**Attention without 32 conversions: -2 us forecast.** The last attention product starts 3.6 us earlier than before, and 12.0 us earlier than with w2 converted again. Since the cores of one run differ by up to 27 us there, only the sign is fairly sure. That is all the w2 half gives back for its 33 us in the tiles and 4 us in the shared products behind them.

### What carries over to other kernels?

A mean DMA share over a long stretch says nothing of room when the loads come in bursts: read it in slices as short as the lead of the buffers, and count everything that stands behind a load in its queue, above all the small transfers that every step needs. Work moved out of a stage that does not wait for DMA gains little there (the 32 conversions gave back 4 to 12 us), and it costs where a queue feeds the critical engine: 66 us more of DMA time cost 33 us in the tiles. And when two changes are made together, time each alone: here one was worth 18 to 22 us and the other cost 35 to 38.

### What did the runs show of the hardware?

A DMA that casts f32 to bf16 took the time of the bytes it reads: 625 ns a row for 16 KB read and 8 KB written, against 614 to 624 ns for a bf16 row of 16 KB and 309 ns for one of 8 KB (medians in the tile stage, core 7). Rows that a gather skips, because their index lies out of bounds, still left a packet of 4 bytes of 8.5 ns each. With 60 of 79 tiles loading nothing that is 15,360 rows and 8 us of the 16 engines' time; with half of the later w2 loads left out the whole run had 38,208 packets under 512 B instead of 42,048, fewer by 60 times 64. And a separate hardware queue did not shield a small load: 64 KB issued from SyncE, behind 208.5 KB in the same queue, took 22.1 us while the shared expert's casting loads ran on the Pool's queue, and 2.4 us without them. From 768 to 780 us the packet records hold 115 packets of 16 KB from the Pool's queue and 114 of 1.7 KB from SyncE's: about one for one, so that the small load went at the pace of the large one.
━━━
• _PROBLEM_: Give back all the material, with each line exactly as it stands.

• _WRITTEN SOLUTION_:
**Attention without 32 conversions: -2 us forecast.** The last attention product starts 3.6 us earlier than before, and 12.0 us earlier than with w2 converted again. Since the cores of one run differ by up to 27 us there, only the sign is fairly sure. That is all the w2 half gives back for its 33 us in the tiles and 4 us in the shared products behind them.

### What carries over to other kernels?

A mean DMA share over a long stretch says nothing of room when the loads come in bursts: read it in slices as short as the lead of the buffers, and count everything that stands behind a load in its queue, above all the small transfers that every step needs. Work moved out of a stage that does not wait for DMA gains little there (the 32 conversions gave back 4 to 12 us), and it costs where a queue feeds the critical engine: 66 us more of DMA time cost 33 us in the tiles. And when two changes are made together, time each alone: here one was worth 18 to 22 us and the other cost 35 to 38.

### What did the runs show of the hardware?

A DMA that casts f32 to bf16 took the time of the bytes it reads: 625 ns a row for 16 KB read and 8 KB written, against 614 to 624 ns for a bf16 row of 16 KB and 309 ns for one of 8 KB (medians in the tile stage, core 7). Rows that a gather skips, because their index lies out of bounds, still left a packet of 4 bytes of 8.5 ns each. With 60 of 79 tiles loading nothing that is 15,360 rows and 8 us of the 16 engines' time; with half of the later w2 loads left out the whole run had 38,208 packets under 512 B instead of 42,048, fewer by 60 times 64. And a separate hardware queue did not shield a small load: 64 KB issued from SyncE, behind 208.5 KB in the same queue, took 22.1 us while the shared expert's casting loads ran on the Pool's queue, and 2.4 us without them. From 768 to 780 us the packet records hold 115 packets of 16 KB from the Pool's queue and 114 of 1.7 KB from SyncE's: about one for one, so that the small load went at the pace of the large one.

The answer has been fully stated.